What is being asked
Set down again exactly the lines of the listing below that fall between the line holding "- The forecast" and the line holding "It forecast 1641", inclusive.

Records for processing
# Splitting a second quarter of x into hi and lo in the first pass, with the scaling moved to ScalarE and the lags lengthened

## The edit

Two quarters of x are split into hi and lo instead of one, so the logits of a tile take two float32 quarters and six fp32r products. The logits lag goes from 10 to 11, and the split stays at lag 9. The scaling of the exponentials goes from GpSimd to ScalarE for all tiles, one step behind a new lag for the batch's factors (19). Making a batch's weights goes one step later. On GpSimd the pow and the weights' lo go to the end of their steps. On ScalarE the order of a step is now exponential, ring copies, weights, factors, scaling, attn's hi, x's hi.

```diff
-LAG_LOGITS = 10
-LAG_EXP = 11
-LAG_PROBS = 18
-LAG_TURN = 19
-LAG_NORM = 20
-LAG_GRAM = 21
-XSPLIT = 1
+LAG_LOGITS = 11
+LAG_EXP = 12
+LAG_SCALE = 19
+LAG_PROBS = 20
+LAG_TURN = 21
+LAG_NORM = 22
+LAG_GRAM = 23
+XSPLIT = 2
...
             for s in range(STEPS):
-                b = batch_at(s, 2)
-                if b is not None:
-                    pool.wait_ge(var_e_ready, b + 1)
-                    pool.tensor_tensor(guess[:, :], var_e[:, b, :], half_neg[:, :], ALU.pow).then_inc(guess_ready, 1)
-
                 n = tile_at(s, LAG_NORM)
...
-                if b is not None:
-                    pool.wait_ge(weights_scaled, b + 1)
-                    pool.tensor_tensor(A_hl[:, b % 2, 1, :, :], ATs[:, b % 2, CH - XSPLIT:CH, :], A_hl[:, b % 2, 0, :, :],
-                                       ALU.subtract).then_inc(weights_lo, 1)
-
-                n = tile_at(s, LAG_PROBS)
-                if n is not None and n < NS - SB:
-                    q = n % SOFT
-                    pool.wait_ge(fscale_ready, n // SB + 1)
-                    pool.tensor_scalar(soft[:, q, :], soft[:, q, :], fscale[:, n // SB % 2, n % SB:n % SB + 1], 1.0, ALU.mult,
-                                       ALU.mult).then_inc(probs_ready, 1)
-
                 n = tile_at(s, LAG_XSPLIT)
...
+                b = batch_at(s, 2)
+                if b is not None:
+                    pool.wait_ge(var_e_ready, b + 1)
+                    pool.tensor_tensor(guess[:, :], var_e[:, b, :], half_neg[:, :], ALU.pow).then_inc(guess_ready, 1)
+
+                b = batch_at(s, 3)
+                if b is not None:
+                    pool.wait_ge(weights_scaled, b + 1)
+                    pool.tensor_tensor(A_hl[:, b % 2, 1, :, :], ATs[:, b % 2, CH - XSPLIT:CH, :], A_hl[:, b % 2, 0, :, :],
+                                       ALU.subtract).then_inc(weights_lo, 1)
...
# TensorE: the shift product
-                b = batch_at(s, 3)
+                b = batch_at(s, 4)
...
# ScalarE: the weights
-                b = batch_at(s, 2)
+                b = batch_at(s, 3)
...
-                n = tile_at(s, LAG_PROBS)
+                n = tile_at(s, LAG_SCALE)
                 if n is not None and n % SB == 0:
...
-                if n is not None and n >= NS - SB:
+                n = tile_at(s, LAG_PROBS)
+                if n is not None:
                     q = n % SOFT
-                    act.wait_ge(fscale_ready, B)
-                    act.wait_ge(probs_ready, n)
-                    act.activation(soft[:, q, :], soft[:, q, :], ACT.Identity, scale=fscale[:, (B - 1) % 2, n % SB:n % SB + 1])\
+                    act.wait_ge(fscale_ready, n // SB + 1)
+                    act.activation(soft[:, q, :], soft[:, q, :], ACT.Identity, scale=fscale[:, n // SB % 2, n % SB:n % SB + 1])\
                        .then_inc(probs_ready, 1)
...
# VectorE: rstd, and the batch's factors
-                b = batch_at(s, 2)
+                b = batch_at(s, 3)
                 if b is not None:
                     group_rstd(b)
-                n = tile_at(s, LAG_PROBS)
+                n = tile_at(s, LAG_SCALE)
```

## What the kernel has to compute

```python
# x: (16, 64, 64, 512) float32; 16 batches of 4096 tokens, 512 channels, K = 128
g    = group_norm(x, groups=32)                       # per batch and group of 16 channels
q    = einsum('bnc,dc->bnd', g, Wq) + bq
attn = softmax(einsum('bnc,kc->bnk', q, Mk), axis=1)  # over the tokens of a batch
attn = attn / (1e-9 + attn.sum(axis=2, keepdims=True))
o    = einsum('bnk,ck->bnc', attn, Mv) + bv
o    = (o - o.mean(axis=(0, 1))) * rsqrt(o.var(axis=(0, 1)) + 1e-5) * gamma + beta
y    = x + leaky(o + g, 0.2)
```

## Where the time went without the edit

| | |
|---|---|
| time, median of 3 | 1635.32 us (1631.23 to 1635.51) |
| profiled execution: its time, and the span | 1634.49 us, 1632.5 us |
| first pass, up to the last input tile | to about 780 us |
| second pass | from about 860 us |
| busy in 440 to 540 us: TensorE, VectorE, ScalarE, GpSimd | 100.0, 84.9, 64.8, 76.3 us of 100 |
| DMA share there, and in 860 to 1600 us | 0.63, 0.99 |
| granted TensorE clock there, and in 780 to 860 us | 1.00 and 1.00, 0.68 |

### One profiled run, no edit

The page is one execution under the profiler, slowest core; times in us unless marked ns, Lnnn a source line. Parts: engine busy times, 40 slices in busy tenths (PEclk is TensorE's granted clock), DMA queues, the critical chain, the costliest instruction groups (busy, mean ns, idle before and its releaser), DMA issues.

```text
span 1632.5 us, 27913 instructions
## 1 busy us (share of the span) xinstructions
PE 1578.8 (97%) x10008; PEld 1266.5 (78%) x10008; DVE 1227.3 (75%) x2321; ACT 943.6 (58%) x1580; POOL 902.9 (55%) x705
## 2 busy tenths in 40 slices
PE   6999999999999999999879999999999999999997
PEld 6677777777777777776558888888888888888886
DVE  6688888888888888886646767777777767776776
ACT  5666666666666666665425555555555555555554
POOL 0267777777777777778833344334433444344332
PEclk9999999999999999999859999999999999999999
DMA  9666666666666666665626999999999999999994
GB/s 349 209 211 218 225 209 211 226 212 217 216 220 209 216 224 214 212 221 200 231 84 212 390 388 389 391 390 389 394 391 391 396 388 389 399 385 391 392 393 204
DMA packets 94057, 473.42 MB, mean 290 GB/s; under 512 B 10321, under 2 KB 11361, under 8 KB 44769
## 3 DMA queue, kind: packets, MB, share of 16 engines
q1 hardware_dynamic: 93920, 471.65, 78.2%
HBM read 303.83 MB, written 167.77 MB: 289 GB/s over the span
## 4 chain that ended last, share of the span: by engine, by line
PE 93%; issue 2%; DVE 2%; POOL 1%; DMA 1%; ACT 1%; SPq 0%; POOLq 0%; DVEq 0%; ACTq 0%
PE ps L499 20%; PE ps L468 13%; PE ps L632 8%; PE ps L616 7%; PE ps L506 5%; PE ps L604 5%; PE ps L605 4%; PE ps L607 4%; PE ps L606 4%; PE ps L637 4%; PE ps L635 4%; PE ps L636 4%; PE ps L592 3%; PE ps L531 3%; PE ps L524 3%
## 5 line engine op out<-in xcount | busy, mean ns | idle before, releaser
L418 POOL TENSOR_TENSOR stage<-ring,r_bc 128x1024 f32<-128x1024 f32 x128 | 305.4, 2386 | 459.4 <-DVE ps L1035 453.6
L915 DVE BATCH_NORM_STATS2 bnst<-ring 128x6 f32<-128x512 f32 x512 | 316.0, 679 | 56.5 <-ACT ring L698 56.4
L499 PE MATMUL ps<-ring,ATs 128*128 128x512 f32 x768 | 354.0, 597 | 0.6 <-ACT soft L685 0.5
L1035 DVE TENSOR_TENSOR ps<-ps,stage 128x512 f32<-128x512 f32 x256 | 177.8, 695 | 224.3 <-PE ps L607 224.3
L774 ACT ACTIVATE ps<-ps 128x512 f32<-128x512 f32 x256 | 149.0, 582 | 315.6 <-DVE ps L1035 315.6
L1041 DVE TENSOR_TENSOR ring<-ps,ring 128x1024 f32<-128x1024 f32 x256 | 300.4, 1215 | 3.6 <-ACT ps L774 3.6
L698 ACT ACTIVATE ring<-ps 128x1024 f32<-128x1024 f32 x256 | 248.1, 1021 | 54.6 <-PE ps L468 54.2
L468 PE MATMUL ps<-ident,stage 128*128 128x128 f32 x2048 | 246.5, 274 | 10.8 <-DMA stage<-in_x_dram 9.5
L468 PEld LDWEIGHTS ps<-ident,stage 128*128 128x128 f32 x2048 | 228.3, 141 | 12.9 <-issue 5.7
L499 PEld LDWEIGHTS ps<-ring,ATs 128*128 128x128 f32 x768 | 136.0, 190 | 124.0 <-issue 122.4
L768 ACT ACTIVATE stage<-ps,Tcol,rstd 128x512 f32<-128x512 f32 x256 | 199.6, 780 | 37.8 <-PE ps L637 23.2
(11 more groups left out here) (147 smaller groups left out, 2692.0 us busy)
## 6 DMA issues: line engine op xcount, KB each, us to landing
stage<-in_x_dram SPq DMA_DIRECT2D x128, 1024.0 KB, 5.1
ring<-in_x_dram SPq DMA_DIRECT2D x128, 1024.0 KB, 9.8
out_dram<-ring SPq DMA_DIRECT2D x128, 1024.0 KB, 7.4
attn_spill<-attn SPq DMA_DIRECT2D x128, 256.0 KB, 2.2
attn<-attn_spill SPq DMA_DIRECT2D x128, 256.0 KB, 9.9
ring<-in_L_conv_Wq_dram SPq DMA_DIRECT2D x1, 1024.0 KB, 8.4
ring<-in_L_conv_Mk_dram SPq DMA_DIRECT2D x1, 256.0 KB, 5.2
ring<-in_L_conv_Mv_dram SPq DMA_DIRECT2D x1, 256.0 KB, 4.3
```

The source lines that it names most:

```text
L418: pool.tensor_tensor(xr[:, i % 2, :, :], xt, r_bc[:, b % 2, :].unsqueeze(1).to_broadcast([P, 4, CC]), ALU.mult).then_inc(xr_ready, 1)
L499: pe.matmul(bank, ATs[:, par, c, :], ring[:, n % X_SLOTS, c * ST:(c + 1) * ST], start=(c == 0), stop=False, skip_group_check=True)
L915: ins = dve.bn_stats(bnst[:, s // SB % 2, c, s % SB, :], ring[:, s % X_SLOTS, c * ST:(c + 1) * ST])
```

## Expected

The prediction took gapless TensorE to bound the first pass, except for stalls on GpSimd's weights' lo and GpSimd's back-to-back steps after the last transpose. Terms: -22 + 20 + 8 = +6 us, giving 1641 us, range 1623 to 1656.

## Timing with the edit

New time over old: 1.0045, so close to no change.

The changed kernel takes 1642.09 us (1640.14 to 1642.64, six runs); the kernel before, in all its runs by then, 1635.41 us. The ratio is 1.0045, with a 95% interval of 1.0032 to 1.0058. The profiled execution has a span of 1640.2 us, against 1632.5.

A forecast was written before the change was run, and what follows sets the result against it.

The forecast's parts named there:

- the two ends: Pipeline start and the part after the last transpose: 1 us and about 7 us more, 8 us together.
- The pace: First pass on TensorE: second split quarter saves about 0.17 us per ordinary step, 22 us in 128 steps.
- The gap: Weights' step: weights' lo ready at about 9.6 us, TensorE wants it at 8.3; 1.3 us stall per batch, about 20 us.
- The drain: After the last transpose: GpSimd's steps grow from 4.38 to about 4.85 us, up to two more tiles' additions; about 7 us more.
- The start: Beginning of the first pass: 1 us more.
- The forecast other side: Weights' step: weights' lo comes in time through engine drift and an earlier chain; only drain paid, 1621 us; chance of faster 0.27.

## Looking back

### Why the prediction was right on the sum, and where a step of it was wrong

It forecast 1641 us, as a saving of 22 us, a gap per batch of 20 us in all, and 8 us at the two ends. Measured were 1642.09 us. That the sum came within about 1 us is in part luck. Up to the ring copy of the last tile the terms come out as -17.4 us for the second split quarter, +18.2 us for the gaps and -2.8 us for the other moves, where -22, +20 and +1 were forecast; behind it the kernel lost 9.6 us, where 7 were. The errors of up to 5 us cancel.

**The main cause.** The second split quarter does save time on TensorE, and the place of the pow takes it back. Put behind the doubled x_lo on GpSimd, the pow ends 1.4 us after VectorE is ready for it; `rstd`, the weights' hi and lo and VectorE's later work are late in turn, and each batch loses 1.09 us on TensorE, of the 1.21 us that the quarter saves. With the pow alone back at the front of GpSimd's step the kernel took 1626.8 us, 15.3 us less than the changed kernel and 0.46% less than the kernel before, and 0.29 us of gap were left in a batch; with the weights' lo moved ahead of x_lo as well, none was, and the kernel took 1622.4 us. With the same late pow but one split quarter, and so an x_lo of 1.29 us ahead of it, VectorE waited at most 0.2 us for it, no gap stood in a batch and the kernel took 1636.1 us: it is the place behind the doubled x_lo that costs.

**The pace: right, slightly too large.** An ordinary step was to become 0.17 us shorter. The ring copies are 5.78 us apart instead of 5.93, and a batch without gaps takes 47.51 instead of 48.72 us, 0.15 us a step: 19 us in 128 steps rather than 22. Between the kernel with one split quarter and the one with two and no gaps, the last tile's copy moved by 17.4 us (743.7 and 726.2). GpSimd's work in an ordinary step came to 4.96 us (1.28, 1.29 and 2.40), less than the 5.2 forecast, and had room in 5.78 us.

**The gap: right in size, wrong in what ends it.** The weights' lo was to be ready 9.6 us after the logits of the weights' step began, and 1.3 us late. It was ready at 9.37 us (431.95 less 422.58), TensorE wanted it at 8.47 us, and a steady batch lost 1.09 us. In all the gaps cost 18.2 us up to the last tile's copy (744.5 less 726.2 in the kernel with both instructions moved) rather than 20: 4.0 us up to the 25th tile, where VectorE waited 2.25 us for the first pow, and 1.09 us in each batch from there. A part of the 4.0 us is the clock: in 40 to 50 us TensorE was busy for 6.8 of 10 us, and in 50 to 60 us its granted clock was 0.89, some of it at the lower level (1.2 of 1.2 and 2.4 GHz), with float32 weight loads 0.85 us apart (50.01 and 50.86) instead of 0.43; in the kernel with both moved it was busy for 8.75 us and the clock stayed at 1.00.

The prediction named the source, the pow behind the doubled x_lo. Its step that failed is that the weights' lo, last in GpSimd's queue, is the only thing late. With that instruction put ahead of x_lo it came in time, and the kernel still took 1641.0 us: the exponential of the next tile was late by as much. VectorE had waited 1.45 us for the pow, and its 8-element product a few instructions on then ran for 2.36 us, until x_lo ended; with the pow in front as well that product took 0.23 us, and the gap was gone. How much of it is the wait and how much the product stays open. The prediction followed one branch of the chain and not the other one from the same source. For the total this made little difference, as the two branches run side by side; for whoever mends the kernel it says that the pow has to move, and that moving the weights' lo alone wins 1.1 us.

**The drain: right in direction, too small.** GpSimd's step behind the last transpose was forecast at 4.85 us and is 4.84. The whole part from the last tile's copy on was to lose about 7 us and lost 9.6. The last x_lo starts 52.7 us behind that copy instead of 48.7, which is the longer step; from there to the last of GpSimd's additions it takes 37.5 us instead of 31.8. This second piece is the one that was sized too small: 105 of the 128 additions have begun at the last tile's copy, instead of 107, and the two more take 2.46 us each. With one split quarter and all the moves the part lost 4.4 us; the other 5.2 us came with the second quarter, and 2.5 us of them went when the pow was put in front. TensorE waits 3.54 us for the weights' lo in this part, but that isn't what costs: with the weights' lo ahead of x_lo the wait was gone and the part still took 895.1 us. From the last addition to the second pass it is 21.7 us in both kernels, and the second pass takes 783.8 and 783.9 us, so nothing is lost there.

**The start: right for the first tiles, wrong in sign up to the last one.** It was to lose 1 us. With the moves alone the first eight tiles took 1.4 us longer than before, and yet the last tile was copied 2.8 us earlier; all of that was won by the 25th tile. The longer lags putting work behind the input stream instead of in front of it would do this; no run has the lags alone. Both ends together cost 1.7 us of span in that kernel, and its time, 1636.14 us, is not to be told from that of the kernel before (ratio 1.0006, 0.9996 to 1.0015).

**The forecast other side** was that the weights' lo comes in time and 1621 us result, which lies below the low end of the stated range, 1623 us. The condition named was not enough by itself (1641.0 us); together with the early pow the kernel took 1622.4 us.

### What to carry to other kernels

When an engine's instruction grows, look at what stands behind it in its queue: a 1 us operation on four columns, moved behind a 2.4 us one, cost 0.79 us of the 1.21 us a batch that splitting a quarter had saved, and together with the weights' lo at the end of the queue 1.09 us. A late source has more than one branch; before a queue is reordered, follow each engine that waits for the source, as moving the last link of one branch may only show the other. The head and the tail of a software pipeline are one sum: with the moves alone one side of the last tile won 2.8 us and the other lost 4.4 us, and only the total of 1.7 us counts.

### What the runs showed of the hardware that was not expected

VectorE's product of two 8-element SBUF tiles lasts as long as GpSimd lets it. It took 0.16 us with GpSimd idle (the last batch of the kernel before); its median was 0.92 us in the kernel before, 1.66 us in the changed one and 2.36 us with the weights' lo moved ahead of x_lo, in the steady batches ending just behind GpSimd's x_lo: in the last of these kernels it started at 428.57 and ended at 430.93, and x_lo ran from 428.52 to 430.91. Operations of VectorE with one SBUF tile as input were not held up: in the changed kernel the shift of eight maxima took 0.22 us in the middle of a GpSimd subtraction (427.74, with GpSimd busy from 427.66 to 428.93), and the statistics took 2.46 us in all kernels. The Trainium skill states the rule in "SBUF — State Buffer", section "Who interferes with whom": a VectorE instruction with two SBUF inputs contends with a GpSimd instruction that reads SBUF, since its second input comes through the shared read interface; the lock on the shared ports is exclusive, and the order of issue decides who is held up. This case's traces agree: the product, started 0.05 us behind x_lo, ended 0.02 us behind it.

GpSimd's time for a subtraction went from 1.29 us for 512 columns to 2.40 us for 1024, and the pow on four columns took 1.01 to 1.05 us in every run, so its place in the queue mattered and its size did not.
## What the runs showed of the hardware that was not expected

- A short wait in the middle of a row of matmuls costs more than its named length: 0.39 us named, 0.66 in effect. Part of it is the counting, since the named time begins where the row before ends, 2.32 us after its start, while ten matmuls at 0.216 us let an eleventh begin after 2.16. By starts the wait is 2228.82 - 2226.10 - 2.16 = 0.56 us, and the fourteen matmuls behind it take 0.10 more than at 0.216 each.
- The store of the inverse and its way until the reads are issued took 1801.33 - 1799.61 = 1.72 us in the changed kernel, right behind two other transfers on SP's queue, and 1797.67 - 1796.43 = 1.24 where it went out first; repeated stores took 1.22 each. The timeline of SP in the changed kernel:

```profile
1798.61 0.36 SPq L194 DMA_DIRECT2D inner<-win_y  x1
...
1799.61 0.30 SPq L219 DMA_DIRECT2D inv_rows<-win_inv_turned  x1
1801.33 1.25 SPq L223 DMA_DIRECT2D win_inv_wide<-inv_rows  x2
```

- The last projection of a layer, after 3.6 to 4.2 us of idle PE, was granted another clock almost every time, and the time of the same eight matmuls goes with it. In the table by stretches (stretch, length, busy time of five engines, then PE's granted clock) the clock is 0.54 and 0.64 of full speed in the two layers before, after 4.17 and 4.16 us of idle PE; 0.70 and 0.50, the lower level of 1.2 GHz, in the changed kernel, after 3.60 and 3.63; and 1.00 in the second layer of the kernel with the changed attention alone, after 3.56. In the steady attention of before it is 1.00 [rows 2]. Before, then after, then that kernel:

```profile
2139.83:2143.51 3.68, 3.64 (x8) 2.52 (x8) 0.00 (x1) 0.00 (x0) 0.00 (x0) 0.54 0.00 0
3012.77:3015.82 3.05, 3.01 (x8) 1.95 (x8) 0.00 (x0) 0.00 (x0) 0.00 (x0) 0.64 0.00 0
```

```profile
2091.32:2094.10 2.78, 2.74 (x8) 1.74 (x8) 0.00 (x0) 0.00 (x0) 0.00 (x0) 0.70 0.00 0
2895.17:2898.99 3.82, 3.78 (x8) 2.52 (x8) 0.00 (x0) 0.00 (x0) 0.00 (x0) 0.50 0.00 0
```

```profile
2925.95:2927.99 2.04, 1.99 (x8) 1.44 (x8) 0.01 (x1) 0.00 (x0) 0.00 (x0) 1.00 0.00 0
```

Exercise solution
- The forecast other side: Weights' step: weights' lo comes in time through engine drift and an earlier chain; only drain paid, 1621 us; chance of faster 0.27.

## Looking back

### Why the prediction was right on the sum, and where a step of it was wrong

It forecast 1641 us, as a saving of 22 us, a gap per batch of 20 us in all, and 8 us at the two ends. Measured were 1642.09 us. That the sum came within about 1 us is in part luck. Up to the ring copy of the last tile the terms come out as -17.4 us for the second split quarter, +18.2 us for the gaps and -2.8 us for the other moves, where -22, +20 and +1 were forecast; behind it the kernel lost 9.6 us, where 7 were. The errors of up to 5 us cancel.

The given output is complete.